Some of the less tangible benefits for a machinery company are to do with customer loyalty. “As soon as you can aggregate data and compare similar machines, you can help each customer, advising on best-in-class and on how they can up their own performance,” says Walder.
Of course, there are also clear benefits for manufacturers, who can probably appreciate these best by reminding themselves of the realities of life without this level of machine intelligence, he argues.
“When performance is not being monitored, you can have no idea that your line is running at just 70% overall equipment effectiveness, for example,” Walder points out. “Every time there’s a failure, you’re likely to be down for an hour or so. If no one is aggregating the data, you’re never going to be able to drill down to the root cause. Without the sensing and the recording, you’ve got nowhere to start. But if you know what’s happening, that’s the beginning of the journey.”
Making sense of filling pressures
For filling beer, cider and carbonated soft drinks into glass, equipment company KHS is now offering the option of including its pressure sensor-based Dias diagnostics and assistance system for individual nozzles on its Innofill Glass DRS filler, as well as on other systems.

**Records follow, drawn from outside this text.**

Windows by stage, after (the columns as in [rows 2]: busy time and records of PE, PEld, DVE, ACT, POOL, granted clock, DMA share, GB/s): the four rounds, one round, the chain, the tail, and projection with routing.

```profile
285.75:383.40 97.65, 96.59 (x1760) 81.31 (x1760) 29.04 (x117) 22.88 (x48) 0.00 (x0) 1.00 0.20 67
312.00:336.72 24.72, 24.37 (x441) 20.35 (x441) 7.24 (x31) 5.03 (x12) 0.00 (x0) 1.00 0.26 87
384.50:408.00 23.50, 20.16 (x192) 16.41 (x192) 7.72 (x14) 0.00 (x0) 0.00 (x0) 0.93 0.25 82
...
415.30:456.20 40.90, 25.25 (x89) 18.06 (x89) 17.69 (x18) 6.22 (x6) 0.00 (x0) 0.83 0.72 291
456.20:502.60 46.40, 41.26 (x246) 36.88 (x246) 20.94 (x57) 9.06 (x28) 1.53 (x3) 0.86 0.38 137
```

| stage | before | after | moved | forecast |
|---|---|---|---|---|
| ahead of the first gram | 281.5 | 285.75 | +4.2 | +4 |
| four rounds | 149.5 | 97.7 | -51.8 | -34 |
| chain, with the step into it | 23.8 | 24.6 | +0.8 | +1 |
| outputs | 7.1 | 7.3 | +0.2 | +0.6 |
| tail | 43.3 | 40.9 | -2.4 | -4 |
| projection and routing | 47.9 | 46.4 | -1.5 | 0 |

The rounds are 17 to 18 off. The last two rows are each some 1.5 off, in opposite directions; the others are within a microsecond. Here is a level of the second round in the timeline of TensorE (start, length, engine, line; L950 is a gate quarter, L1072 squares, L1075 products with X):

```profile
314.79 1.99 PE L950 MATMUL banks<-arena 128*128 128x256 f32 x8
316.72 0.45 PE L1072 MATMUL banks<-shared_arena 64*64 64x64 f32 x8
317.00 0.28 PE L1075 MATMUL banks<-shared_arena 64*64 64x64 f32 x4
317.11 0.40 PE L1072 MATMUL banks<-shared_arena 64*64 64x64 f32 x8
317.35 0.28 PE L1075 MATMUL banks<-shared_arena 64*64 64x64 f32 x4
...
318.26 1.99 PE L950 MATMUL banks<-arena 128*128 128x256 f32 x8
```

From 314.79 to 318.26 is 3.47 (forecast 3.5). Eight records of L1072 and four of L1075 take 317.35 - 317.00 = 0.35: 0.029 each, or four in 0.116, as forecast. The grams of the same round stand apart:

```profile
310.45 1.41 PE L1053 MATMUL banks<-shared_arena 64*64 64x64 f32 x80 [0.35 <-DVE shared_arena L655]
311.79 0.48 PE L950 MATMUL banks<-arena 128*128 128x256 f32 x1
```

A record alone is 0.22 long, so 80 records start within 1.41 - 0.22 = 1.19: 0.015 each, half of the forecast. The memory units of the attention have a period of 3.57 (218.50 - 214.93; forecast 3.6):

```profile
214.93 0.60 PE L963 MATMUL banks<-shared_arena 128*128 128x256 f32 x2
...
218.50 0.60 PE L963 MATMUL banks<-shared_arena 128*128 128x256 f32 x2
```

The patented Dias technology monitors the pressure curve, switching times and step sequences, enabling manufacturers to optimise all settings, says KHS. It can also act as a predictive maintenance tool, detecting deviations from target settings as a result of wear and tear, for example, long before they become a serious issue.
“Dias enables a complete function check of the valve for every single bottle,” says Manfred Härtel, product manager for filling technology. “Malfunctions and errors are detected and displayed on the human-machine interface.”

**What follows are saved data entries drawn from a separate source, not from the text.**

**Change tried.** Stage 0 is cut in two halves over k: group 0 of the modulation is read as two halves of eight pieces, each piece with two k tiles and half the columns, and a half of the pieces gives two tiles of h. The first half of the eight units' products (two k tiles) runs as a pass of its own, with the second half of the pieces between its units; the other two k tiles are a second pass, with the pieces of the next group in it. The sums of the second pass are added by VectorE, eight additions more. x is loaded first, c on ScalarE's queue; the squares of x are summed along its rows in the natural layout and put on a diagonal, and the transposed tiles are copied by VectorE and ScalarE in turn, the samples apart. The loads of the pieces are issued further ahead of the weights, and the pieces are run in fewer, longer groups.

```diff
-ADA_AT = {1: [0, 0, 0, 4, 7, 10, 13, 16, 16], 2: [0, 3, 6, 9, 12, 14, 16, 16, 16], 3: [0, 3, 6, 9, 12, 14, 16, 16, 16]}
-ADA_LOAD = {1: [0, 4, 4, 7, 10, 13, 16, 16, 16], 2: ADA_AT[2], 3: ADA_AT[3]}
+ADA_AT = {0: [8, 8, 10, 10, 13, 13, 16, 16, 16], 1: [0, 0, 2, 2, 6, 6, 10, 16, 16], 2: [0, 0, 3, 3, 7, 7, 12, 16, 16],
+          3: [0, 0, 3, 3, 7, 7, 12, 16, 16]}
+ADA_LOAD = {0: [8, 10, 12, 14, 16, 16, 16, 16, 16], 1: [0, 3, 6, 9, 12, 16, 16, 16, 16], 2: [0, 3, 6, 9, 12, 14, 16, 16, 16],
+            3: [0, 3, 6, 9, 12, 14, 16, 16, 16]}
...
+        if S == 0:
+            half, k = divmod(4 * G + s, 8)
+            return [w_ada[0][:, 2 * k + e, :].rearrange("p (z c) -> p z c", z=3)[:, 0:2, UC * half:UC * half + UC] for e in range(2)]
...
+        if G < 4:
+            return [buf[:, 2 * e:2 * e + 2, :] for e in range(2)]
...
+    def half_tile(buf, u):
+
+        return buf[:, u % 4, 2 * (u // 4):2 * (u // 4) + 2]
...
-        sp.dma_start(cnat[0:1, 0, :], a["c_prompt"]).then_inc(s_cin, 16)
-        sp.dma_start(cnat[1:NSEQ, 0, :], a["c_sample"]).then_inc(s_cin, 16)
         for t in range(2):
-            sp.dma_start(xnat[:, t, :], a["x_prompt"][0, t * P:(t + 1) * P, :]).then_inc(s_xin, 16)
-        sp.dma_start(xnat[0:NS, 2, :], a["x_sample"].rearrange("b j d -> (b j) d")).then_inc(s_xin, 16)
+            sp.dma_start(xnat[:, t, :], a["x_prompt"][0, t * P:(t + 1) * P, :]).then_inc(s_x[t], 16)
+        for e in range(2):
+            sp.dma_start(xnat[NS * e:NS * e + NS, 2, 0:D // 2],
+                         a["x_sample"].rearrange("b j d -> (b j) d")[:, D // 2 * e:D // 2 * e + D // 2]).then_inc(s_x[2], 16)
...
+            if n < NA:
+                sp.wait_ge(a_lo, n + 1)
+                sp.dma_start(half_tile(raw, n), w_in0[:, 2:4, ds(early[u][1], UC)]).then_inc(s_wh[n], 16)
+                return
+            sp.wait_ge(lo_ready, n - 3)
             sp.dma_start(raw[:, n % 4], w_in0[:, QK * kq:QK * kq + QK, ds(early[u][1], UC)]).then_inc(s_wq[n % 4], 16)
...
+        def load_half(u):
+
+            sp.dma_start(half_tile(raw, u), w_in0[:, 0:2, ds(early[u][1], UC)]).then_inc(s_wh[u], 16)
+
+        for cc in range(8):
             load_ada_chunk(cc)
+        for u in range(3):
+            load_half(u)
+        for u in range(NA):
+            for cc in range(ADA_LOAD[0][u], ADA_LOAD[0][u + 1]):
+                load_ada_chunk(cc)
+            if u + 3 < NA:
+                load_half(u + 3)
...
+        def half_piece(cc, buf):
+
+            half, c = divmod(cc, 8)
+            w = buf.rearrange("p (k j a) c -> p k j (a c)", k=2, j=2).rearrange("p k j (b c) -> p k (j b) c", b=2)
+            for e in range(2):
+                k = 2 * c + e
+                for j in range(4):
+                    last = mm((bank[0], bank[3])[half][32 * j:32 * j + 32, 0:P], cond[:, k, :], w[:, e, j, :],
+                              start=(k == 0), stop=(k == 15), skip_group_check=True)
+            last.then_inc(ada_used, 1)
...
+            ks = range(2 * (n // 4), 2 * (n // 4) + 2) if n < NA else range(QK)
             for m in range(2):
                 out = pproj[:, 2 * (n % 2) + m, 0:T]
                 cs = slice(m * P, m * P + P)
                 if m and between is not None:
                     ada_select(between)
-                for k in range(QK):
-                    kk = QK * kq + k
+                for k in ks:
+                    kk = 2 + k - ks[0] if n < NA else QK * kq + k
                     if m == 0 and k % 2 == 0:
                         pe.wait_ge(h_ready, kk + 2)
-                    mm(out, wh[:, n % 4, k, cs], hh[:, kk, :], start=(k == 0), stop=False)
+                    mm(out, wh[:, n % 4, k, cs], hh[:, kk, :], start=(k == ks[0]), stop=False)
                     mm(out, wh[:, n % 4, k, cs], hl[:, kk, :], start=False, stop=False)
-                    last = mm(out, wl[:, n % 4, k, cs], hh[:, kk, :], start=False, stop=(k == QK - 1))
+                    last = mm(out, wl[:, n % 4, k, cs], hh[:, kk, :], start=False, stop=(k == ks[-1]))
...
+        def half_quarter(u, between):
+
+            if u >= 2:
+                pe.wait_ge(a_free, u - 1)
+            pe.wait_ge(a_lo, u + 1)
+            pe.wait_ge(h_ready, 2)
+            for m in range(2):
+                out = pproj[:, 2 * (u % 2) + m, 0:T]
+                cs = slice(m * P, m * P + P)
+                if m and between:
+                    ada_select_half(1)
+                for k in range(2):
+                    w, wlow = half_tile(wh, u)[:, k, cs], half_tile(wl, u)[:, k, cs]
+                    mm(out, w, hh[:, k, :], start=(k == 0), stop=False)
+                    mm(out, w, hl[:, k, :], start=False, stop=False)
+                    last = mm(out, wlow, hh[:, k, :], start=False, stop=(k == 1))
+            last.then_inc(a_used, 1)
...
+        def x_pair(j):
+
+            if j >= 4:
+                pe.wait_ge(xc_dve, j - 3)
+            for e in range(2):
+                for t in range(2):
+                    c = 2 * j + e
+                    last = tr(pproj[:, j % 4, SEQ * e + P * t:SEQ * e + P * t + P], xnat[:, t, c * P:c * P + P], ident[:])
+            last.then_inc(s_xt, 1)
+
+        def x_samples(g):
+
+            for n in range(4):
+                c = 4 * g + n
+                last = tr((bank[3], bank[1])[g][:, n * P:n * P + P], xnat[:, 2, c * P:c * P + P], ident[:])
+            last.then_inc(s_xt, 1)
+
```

The line may still need to be shut down temporarily to fix a specific problem, says KHS, but the system avoids the much longer type of troubleshooting process, where a problem needs to be located and diagnosed before it can be addressed. Networking is via IO-Link.
“Dias is already included in some of our other machines,” says Härtel. “We see great potential in future for using it on all our filling systems.”
For higher-level diagnosis and process optimisation, Dias data on filling sequences can also be accessed via KHS’ Redis remote diagnosis system, allowing the statistical assessment of multiple machine functions and settings.
Like Dias, KHS regards its Opticam dual-camera system as a quality-assurance option, particularly with a sensitive product such as beer. “The two cameras evaluate the quality of the targeted bottle frothing and closing process,” says Härtel. The aim for a brewery in particular, would be to ensure consistently low levels of oxygen pickup.
The camera system will monitor foaming independently of the operator, optimising pressure in the foaming jet to minimise residual oxygen, and stopping production if there is a recurrent fault.